写真では見にくいのですが、チャーシュー3枚のうち、2枚がハムのような色をしている薄切りチャーシューで、もう1枚が多少厚めの炙りチャーシューでした(写真だとハムのような色したチャーシューの下にある黄色く見えるモノ)。

僕は、つけ麺ってそんなに食べたことはないのですが、今年7月に日本に一時帰国した際に東京駅丸の内のKITTEビルにて、松戸とみ田のつけ麺を食べました。話では、とみ田は、大勝軒のオーナーの孫弟子にあたる店とのこと、勝手に師弟対決だと盛り上がっておりました。

さて、以下、自分なりの感想です。まず、最初に書いておきますが、大勝軒のつけ麺は文句なく美味かったです。アメリカで、San Mateoで、ここまでのモノが食べられるようになったんだーと驚きましたし、つけ麺の珍しさもあるのでしょうが、人気があるのも分かります。

ただ、有名店を日本から持ってきた訳で、値段も高額であれば、お客も、当然、美味いに決まっているよね!みたいな先入観もあるので、必然的に辛口批評になってしまっています。これはこの店に限らず、話題の店に行くと必ず辛口批評になってしまってますので、あしからず…

さて、出てきたつけ麺を前に、一番最初にいただいたのは麺。一本の麺を箸に取り、何もつけずにそのまま口に入れます。この店の麺は太くて、キュッとコシがあって、食べ応えがあります。茹で上がった太麺を冷水で洗ったのでしょうね、つるりと喉を滑り落ちる食感は、みずみずしくて瞳孔がぐっと開くような驚きを感じました。ただ、ただひとつ、麺の風味がどうも感じられません。「とみ田」の麺をそのまま口に入れた時は、高原にどこまでも広がるソバ畑の真ん中に一人ポツンと立ち、爽やかな風に運ばれてきたソバの香りに包まれる…そんな感じを受けましたが、そういった麺の風味はちょっと弱いのです。

続いてスープを一口。ドロリと重みがあるスープは、見た目からは想像できないほどに、濃厚なカツオ出汁がきいていて、口いっぱいに柔らかな美味しさが広がります。と同時に、柚子かスダチの柑橘の爽やかな香りが鼻腔をくすぐって後味スッキリ!

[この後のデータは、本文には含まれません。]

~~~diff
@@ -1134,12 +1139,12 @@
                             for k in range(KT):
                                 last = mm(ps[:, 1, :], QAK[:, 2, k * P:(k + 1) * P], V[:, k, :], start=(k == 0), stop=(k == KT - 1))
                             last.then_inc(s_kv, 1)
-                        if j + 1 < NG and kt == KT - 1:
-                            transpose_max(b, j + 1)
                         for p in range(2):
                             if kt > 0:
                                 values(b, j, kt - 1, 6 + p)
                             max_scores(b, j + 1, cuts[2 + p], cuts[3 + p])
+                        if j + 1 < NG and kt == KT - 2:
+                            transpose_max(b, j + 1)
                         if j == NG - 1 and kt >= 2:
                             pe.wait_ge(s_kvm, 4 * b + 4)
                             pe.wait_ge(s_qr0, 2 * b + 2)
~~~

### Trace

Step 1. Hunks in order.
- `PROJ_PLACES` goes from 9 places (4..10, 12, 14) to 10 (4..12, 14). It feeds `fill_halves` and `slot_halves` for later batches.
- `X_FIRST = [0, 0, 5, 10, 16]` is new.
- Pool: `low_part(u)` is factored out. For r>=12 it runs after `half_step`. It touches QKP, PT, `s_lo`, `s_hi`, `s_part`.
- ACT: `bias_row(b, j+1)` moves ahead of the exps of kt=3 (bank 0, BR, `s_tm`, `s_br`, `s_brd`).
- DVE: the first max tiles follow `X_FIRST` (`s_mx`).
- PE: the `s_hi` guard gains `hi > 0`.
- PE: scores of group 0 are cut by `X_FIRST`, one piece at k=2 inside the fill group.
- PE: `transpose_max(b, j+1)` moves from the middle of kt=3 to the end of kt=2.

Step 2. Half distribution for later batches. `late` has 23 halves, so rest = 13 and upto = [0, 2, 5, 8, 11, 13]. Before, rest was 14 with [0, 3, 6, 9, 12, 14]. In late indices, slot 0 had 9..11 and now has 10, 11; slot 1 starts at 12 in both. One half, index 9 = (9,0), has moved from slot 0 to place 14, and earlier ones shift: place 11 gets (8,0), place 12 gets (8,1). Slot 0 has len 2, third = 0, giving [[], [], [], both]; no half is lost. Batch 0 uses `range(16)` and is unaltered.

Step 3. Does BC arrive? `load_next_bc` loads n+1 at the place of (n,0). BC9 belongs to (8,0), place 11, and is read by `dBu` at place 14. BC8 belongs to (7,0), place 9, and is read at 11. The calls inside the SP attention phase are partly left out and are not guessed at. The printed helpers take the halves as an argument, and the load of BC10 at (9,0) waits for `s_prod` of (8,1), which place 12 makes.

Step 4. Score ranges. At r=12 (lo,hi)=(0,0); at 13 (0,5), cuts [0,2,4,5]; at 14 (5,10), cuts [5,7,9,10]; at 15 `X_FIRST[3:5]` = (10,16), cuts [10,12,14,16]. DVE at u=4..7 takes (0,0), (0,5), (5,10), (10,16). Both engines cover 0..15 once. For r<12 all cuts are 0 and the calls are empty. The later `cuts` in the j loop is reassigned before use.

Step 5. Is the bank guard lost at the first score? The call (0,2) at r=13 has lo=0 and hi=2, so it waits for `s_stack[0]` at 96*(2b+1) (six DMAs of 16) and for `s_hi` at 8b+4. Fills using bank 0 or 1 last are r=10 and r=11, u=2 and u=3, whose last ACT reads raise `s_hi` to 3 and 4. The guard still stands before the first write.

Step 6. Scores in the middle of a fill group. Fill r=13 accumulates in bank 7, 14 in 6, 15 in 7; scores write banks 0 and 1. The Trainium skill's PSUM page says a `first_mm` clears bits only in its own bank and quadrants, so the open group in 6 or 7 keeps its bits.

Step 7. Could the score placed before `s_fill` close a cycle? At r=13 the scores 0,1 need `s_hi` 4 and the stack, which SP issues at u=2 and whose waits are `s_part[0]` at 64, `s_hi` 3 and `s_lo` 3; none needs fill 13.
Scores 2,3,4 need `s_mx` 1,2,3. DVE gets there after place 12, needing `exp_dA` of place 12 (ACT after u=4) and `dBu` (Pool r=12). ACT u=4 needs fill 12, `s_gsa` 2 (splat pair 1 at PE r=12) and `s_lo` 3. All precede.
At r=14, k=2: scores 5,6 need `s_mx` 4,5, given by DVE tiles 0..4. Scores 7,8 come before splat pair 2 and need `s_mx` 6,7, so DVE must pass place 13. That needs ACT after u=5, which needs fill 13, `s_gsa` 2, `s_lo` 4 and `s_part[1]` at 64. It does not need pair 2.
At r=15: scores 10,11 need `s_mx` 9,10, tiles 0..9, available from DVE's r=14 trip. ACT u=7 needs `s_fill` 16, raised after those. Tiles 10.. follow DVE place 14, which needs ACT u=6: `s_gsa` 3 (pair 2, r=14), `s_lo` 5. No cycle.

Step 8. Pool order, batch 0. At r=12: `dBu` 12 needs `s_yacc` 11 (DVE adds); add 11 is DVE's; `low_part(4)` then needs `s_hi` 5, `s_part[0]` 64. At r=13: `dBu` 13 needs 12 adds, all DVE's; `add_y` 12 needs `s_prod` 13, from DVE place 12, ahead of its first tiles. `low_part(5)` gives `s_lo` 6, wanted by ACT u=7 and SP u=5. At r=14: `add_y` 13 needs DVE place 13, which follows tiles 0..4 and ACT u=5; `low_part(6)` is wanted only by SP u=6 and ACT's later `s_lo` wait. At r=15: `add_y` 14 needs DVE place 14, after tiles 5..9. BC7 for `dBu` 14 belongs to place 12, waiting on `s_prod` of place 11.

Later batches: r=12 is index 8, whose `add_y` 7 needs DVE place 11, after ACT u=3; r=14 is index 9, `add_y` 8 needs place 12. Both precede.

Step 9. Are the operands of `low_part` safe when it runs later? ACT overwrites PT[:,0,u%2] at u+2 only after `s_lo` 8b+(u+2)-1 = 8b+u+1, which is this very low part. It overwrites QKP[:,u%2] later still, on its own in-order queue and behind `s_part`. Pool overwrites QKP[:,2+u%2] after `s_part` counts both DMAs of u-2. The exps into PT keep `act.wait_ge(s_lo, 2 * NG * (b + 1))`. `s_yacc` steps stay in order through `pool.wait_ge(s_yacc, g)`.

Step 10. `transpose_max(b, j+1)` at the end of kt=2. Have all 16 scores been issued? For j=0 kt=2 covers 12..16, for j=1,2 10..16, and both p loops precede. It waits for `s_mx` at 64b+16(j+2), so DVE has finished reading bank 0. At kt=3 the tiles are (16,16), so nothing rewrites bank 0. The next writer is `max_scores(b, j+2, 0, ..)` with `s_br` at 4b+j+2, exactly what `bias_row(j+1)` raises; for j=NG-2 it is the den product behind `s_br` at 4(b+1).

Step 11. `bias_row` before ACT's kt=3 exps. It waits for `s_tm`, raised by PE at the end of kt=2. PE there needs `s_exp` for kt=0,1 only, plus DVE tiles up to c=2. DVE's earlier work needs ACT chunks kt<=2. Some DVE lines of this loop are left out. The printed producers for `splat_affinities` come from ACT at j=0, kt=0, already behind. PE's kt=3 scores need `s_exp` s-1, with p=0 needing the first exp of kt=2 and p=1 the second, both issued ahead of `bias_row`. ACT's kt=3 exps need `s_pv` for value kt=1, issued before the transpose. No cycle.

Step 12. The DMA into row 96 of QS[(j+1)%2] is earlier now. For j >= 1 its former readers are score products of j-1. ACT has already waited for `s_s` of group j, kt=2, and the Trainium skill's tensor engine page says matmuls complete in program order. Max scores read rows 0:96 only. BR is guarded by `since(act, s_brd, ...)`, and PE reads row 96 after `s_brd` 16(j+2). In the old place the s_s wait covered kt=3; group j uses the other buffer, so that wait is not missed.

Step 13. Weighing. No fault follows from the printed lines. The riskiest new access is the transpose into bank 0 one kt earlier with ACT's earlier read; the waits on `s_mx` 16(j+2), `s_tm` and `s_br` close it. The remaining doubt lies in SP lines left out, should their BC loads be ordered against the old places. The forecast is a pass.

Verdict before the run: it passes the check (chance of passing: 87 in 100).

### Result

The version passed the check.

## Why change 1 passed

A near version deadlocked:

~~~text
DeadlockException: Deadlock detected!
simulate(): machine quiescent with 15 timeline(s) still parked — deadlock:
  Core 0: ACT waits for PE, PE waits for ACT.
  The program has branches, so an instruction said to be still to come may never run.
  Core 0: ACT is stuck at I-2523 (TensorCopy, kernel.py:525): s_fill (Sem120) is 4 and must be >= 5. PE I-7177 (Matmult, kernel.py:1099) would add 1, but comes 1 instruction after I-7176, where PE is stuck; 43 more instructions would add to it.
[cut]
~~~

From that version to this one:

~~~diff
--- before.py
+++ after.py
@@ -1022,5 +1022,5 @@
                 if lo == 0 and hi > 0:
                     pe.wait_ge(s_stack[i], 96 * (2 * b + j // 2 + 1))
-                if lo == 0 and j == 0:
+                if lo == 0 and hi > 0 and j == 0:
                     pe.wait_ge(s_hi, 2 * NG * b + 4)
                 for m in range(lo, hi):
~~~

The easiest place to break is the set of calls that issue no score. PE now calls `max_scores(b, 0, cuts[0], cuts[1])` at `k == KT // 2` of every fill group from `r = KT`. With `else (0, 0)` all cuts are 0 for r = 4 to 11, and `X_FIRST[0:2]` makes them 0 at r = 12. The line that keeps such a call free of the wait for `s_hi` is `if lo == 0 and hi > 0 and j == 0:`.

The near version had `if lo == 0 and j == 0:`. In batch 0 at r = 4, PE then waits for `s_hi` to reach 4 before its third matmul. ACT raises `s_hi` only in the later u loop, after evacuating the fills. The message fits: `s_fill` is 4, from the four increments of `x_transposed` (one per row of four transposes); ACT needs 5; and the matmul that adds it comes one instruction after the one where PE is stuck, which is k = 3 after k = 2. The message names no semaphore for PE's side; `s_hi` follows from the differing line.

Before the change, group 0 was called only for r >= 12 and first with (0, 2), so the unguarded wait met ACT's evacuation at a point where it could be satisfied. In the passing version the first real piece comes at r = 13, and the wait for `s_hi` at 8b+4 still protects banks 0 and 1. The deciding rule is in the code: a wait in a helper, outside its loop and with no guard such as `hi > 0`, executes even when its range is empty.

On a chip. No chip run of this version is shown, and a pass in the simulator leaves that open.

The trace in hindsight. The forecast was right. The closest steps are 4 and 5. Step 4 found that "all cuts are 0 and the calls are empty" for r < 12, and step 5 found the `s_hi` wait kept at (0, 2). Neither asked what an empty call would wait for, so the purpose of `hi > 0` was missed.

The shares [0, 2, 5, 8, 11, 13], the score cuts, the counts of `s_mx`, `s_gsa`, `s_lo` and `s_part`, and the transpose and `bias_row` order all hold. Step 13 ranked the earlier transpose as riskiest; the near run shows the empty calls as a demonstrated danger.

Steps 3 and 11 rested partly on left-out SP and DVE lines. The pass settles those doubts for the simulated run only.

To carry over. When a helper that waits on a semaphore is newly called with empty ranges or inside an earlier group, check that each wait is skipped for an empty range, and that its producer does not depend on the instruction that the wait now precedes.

が、その美味しさが通り過ぎたあとに、ほんの少しですが後味の悪い辛さが喉に残ります。胡椒がききすぎている? 「とみ田」ではそういう後味の悪さを感じることはなかったような。

チャーシューは美味いのだけれど、果たしてSous-Videにする必要のあるものなのだろうか?と率直な疑問が。炙りチャーシューも、炙った香ばしさはもう消えていました。炙りチャーシューと言えば、かつて、味噌屋がオープンした当時に提供していた炙りチャーシューはチャーシューの旨味に香ばしさが加わって、あれは美味かったなぁ。あの旨さには、全く歯が立ちません(ちなみに、その後の味噌屋は味が激しく落ちて、もう行ってません。オープン当時は日本からスタッフ呼んでいたように思われ。)。

最後に、残ったスープは濃すぎてそのままでは飲みにくいので、スープ割りを入れて薄めてもらえます。スープ割りは無料ですが、自分でコントロールはできずに、お店の人が急須でスープ割りを注いで薄めてくれました(自分でやる!と言えばできたのかも)。

僕は替え玉はしませんでしたが、替え玉もできるようです。ですが、替え玉は細麺になると店の人が隣のテーブルに説明していました。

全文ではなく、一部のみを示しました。